Exercise prompt.
In the entries that follow, the lines from the one with "Step 16 is false" through the one with "Step 10 is also" are the ones to write out, exactly and with both ends included. Nothing else should appear.

++++ Data for review

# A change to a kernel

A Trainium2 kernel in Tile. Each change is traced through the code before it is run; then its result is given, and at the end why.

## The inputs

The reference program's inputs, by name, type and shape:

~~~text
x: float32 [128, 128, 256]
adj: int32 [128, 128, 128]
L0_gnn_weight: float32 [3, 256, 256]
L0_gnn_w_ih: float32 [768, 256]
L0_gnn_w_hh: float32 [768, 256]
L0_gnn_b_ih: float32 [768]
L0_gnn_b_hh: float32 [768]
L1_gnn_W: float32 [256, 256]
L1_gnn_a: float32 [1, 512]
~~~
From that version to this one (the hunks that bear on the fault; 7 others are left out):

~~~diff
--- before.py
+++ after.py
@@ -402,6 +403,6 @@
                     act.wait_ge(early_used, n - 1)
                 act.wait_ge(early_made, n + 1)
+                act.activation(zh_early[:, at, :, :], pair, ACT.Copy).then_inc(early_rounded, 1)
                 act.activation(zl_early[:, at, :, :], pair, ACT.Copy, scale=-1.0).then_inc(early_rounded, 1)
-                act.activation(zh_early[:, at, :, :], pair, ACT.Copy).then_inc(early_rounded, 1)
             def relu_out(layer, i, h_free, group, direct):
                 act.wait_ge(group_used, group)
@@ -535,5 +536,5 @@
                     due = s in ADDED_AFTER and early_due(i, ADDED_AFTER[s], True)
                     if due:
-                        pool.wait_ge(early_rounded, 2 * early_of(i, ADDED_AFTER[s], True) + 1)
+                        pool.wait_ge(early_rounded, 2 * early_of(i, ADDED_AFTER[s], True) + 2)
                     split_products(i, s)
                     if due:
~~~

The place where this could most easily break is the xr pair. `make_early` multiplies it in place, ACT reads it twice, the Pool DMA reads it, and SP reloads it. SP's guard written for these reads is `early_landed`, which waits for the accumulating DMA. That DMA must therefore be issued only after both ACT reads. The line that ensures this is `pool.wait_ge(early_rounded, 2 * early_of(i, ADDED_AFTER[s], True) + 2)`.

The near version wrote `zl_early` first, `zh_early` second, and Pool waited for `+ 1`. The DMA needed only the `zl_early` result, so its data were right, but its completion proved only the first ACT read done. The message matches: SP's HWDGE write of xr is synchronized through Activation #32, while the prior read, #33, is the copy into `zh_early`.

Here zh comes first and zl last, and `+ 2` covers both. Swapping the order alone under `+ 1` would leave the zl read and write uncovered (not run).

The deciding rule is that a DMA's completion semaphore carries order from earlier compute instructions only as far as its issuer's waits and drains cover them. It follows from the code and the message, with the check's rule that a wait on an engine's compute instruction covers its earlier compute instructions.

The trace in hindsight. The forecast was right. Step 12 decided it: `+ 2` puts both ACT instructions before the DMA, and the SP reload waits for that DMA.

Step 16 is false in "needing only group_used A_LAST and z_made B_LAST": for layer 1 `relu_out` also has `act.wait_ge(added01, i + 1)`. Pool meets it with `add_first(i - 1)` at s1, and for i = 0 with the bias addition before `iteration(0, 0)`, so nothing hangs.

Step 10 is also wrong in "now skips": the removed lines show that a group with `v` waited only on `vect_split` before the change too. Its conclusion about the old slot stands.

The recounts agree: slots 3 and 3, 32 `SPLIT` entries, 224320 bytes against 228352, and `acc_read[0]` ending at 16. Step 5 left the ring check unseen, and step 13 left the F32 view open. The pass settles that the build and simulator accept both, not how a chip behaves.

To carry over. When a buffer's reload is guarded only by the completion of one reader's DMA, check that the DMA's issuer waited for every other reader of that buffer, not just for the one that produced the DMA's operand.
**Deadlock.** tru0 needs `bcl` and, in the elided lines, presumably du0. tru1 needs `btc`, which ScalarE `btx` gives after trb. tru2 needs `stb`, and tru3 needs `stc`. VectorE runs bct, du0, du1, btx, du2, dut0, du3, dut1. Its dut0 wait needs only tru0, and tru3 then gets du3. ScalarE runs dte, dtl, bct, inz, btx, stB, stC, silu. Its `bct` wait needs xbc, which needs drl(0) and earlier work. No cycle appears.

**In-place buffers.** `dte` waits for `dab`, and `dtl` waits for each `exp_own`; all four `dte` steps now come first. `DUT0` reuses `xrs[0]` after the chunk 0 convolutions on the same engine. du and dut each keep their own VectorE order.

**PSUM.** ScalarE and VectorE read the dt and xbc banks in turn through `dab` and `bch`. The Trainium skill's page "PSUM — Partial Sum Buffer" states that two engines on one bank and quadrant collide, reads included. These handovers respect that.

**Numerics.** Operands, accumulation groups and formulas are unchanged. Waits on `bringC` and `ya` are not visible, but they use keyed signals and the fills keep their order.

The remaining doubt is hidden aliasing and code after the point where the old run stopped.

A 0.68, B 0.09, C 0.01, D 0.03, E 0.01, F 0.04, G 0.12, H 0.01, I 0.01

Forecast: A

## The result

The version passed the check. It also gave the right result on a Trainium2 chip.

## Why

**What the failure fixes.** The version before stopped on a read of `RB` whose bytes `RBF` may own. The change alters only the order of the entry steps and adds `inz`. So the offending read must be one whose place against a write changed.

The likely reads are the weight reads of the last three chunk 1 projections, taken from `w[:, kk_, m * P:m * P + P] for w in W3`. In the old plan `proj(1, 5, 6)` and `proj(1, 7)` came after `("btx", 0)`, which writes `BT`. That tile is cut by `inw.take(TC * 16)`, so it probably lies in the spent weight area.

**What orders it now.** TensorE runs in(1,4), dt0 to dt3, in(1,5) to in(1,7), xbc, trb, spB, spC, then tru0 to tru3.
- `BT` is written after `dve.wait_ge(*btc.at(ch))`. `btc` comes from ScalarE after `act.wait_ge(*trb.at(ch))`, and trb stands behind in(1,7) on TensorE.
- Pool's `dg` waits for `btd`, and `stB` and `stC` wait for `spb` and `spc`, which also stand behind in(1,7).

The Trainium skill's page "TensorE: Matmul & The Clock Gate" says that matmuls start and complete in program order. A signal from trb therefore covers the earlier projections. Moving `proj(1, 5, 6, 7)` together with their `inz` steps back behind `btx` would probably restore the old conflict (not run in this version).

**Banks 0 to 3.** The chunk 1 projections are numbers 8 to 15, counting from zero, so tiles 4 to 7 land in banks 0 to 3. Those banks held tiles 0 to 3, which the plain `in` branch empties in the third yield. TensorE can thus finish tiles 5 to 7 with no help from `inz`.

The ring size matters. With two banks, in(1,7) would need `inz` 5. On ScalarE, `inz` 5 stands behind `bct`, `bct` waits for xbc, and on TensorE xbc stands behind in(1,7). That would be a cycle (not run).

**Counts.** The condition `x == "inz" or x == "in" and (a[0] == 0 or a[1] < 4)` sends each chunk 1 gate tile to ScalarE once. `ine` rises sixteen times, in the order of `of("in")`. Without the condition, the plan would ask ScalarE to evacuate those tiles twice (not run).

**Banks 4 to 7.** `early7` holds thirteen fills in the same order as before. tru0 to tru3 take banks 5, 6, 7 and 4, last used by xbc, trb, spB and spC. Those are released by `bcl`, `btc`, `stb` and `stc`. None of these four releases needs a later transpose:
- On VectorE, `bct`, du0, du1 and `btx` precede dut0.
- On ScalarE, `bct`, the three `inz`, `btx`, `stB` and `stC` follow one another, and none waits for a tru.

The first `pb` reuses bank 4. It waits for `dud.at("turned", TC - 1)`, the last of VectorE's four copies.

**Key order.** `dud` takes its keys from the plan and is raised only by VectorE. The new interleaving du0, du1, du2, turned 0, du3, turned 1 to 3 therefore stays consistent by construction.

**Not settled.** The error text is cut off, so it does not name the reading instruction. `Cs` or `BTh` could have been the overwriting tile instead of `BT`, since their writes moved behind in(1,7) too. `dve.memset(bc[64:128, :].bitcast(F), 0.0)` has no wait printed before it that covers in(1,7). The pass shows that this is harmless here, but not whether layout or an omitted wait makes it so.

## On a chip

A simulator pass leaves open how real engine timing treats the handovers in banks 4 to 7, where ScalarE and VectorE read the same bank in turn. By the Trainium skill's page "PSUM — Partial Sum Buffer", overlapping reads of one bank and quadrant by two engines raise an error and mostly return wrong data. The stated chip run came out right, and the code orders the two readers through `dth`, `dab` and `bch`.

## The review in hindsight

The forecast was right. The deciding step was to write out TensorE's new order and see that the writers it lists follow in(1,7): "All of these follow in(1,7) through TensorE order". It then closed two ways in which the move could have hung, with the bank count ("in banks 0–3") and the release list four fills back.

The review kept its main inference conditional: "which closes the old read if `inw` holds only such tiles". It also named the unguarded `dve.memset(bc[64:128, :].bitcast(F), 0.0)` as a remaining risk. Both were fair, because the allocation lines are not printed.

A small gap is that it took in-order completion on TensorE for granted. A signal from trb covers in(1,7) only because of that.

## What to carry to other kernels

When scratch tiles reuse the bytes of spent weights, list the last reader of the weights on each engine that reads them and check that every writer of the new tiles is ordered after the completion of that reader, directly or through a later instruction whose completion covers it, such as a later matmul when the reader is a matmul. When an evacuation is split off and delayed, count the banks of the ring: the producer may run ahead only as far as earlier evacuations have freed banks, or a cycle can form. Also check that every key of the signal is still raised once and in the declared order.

++++++++

Written response.
Step 16 is false in "needing only group_used A_LAST and z_made B_LAST": for layer 1 `relu_out` also has `act.wait_ge(added01, i + 1)`. Pool meets it with `add_first(i - 1)` at s1, and for i = 0 with the bias addition before `iteration(0, 0)`, so nothing hangs.

Step 10 is also wrong in "now skips": the removed lines show that a group with `v` waited only on `vect_split` before the change too. Its conclusion about the old slot stands.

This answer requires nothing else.